Below: COP17 in Durban in 2011 culminated in a mass protest inside the conference centre against rich country demands.

WHAT TO EXPECT AT COP26

Developed countries’ failure to cut emissions has been matched by a failure to provide the promised climate finance for mitigation and adaptation.

In order to secure a deal in Copenhagen in 2009 and then in Cancun in 2010, developed countries agreed to mobilise $100 billion per year by 2020. Yet they have failed to meet this promise and in 2015 in Paris, the goalposts to meet this target were extended to 2025 (see page 18-19).

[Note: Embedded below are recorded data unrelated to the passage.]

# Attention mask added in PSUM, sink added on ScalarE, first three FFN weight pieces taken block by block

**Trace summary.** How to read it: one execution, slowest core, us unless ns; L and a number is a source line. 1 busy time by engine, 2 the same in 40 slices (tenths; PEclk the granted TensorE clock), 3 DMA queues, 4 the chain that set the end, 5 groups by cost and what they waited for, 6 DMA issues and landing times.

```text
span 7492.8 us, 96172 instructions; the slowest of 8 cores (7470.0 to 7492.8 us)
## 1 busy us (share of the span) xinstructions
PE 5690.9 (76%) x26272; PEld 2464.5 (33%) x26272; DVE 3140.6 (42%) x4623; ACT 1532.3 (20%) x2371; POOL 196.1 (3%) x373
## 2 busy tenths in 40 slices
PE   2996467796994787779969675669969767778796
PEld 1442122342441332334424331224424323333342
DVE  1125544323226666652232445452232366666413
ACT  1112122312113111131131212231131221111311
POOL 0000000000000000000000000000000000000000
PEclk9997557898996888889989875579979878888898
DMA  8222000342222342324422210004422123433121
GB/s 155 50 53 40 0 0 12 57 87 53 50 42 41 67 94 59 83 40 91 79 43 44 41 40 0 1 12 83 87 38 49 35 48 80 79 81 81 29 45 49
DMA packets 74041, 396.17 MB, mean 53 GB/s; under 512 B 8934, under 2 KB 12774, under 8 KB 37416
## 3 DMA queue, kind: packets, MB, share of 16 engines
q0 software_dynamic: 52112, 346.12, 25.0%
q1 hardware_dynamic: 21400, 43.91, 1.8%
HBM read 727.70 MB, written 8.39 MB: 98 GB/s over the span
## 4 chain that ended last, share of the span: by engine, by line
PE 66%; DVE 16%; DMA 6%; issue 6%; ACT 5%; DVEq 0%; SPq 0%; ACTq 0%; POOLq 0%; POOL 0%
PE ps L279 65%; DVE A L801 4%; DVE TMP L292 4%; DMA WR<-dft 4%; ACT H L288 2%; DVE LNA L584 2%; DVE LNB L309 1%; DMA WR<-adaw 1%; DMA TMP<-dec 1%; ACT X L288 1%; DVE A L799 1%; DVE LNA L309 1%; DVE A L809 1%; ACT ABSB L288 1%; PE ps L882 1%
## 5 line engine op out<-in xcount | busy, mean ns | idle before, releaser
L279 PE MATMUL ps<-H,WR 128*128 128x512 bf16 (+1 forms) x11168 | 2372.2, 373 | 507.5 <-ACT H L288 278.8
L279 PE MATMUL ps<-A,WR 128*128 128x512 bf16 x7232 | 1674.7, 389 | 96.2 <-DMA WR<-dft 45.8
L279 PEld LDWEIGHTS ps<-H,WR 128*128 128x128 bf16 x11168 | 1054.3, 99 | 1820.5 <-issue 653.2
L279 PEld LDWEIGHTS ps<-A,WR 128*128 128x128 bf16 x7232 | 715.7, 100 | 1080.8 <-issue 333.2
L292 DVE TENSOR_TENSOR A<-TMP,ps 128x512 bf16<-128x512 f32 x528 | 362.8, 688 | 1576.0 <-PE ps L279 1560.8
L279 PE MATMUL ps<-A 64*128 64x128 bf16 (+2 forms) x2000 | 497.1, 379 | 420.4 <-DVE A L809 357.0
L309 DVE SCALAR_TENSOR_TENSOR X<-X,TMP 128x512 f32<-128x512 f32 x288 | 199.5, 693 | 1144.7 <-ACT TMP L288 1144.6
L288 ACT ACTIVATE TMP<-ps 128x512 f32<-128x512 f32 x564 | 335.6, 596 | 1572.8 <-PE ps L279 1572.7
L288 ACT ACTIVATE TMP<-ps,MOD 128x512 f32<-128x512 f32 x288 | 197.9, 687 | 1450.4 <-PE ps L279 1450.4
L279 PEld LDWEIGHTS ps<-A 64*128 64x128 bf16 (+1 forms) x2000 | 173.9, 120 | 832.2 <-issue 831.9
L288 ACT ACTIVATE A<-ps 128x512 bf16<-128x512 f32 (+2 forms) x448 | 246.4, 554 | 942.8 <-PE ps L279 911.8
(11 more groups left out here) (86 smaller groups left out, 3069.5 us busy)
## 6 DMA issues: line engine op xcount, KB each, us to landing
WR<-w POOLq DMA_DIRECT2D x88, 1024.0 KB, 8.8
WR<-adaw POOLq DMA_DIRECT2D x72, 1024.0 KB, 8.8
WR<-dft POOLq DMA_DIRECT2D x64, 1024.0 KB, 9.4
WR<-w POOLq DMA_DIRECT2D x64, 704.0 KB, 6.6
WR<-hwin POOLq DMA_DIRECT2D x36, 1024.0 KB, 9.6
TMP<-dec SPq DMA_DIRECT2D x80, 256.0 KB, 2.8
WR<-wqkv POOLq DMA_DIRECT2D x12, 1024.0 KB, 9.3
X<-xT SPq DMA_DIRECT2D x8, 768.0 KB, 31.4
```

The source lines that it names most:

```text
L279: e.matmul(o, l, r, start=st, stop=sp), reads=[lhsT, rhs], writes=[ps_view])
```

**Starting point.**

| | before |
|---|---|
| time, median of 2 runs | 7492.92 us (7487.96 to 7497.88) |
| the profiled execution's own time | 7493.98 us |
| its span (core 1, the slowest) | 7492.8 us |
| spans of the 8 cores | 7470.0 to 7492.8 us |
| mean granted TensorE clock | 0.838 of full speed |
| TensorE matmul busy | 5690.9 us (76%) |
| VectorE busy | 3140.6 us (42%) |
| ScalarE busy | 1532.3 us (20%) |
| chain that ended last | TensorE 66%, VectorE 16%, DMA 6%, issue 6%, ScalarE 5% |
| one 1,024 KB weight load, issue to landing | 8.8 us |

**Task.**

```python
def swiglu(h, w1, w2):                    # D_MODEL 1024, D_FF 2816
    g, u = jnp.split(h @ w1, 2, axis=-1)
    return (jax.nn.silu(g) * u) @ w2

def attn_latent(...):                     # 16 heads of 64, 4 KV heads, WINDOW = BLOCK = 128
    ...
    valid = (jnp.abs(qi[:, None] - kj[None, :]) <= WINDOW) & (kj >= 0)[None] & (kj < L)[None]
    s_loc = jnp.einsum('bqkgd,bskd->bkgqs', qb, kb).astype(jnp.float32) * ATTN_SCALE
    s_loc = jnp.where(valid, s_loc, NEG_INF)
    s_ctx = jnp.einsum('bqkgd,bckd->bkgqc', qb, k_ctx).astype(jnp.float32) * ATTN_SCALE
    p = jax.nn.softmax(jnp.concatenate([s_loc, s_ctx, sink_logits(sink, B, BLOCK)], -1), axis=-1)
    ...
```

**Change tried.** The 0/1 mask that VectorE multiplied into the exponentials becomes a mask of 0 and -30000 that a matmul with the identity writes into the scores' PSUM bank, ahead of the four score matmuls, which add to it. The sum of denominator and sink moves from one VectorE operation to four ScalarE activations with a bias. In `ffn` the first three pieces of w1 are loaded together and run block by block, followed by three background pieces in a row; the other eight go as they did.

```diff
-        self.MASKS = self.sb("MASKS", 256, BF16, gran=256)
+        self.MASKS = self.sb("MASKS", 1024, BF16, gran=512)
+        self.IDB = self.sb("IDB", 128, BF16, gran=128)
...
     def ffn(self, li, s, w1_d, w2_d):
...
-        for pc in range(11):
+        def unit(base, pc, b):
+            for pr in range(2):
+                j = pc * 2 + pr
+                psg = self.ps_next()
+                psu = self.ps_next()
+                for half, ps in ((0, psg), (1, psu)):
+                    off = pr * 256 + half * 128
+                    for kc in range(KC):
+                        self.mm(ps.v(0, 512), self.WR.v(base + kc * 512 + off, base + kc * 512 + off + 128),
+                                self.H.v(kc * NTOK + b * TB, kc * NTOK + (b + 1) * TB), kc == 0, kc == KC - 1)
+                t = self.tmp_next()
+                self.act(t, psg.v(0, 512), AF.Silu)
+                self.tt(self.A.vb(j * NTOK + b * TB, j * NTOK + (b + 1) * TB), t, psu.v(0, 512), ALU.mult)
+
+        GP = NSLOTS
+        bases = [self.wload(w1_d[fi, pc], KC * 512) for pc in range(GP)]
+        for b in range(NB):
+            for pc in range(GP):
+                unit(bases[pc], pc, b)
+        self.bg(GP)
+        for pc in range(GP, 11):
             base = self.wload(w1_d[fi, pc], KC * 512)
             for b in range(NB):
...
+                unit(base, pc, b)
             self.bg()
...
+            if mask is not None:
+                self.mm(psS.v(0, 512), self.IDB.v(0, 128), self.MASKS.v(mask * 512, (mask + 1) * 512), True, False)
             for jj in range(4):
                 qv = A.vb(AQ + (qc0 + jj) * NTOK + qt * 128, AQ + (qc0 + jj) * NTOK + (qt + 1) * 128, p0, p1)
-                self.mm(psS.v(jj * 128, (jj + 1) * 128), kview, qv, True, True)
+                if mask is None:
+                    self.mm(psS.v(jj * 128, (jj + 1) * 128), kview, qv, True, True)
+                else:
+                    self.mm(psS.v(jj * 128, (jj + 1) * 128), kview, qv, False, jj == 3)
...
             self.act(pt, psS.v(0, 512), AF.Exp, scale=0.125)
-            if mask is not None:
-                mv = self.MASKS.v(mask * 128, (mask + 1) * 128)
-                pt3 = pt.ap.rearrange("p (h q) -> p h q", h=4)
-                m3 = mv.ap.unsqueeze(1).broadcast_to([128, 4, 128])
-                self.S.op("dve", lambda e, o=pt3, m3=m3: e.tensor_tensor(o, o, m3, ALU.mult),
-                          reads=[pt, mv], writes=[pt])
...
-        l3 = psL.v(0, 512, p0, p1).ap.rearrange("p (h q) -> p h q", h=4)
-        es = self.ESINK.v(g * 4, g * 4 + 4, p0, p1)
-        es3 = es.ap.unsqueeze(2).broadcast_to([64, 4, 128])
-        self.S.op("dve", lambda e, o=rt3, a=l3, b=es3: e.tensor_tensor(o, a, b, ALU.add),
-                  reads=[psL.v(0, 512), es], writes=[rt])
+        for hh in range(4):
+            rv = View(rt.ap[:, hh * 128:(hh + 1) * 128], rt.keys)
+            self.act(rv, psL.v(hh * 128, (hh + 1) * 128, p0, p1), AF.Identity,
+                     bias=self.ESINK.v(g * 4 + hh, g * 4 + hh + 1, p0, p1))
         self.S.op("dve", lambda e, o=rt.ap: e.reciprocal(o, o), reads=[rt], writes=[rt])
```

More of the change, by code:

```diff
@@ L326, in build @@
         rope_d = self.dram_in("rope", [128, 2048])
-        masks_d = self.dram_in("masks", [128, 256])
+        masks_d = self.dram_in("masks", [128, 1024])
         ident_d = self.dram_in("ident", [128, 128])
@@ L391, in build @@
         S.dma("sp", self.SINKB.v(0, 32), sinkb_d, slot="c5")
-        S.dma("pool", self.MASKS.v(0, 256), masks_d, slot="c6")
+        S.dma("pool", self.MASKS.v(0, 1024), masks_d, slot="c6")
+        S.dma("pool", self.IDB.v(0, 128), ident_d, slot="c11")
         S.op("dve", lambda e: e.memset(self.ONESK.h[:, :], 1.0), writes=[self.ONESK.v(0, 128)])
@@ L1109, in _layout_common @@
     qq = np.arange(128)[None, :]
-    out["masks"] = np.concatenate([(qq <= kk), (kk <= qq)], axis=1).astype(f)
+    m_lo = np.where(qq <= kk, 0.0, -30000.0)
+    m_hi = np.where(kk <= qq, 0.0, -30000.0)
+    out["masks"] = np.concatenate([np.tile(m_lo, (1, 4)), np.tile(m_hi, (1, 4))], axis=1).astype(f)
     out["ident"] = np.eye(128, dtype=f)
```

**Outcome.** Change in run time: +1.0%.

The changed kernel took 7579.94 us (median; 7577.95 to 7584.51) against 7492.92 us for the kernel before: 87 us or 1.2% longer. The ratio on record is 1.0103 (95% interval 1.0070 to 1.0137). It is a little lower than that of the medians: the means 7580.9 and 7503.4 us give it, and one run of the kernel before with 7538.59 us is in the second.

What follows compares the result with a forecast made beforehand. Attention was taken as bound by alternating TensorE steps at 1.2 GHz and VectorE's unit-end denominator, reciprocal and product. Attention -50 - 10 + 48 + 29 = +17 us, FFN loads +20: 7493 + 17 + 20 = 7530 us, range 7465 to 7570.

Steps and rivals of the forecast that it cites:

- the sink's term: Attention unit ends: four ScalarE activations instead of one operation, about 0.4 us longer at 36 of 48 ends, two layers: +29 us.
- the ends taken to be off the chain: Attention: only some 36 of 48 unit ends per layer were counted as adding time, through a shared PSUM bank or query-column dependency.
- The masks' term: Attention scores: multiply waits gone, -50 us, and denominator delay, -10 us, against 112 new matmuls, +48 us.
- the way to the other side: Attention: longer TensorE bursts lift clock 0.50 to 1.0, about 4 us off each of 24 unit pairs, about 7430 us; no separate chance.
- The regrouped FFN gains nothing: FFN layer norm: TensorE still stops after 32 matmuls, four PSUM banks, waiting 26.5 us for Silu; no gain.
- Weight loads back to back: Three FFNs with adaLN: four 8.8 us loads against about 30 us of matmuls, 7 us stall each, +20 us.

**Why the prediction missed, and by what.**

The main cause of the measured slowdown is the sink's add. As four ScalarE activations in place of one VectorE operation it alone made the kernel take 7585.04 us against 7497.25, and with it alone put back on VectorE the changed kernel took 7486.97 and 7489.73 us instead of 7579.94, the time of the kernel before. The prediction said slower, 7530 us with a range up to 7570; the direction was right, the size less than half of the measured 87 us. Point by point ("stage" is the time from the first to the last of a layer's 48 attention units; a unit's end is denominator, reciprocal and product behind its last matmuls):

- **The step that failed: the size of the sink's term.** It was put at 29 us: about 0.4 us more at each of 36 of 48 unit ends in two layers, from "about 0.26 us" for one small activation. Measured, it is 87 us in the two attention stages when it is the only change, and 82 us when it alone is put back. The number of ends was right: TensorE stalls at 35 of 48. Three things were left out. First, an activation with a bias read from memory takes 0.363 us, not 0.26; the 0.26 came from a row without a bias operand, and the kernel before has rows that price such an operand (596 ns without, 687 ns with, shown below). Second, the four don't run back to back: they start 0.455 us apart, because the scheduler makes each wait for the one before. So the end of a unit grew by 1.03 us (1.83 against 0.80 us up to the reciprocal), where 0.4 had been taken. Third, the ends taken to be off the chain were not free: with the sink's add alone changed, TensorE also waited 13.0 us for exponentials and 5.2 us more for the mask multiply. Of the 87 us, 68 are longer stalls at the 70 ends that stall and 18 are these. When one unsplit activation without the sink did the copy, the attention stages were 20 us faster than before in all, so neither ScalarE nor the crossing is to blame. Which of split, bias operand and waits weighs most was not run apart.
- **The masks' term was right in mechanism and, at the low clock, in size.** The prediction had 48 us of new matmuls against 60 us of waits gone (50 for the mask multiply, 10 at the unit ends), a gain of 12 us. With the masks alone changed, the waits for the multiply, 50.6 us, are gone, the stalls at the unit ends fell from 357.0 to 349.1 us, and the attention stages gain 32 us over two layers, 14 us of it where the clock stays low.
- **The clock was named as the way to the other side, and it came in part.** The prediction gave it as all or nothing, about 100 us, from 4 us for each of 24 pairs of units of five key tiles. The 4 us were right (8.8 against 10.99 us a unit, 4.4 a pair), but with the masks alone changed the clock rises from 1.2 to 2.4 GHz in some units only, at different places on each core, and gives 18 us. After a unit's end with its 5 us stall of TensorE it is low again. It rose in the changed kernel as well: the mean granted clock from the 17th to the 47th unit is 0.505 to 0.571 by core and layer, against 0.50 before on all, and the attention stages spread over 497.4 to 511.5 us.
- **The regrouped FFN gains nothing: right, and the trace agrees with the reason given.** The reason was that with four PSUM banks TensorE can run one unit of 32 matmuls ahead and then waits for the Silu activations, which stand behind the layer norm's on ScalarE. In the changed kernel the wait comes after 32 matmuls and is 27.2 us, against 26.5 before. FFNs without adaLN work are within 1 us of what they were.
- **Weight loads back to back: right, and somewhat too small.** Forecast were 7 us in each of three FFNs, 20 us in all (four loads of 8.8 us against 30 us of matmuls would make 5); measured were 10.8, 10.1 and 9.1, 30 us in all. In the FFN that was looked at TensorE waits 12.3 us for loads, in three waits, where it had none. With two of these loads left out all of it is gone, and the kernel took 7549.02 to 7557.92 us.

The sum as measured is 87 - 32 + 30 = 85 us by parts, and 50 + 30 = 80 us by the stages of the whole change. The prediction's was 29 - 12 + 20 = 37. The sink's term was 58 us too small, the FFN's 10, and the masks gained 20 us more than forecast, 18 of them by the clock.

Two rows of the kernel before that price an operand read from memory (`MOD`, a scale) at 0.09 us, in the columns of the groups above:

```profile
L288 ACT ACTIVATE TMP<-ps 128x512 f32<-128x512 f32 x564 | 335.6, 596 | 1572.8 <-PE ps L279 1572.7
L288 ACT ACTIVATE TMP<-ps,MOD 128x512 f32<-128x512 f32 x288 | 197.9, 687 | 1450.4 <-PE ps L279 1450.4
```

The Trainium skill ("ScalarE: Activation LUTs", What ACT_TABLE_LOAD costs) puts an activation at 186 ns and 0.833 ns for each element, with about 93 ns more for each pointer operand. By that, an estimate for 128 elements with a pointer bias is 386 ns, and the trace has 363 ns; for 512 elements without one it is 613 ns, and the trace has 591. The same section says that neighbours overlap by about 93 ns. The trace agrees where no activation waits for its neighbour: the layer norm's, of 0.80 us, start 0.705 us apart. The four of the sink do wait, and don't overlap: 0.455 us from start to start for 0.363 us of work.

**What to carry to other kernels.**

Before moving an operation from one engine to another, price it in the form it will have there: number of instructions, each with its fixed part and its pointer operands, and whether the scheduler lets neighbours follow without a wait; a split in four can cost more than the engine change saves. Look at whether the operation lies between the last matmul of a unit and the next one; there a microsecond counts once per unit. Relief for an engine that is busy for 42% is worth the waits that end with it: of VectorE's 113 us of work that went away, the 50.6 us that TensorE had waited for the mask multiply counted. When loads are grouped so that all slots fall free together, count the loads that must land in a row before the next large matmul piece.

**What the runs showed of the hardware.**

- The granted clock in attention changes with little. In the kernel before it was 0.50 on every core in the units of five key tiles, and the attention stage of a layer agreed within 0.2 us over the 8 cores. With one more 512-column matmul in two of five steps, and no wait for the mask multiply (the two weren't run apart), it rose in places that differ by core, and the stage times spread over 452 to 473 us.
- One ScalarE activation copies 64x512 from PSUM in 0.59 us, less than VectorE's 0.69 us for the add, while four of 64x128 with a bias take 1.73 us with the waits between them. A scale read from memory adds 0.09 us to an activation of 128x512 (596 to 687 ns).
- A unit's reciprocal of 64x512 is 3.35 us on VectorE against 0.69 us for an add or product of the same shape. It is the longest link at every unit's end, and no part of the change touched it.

Beyond the broken promises, there is also a reluctance to engage in any discussion on finance for addressing loss and damage. This is a major problem, because what climate science is showing is that the adverse impacts of climate change are getting worse and worse, with much damage to developing countries where it is no longer possible to just adapt.

Given the track-record of developed countries, there is real danger that COP26 will see more tricks being played to give the illusion that the world is on track to limit temperature rise to below 1.5C. It can be expected that more promises will be made by rich countries that there will be increased money coming if more developing countries get on board with longterm net zero targets, and agree to the rules for carbon markets. Then, Glasgow would be declared a so-called ‘successful’ COP, but not all of us will be applauding.

Meena Raman is senior researcher at the Third World Network, www.twn.my.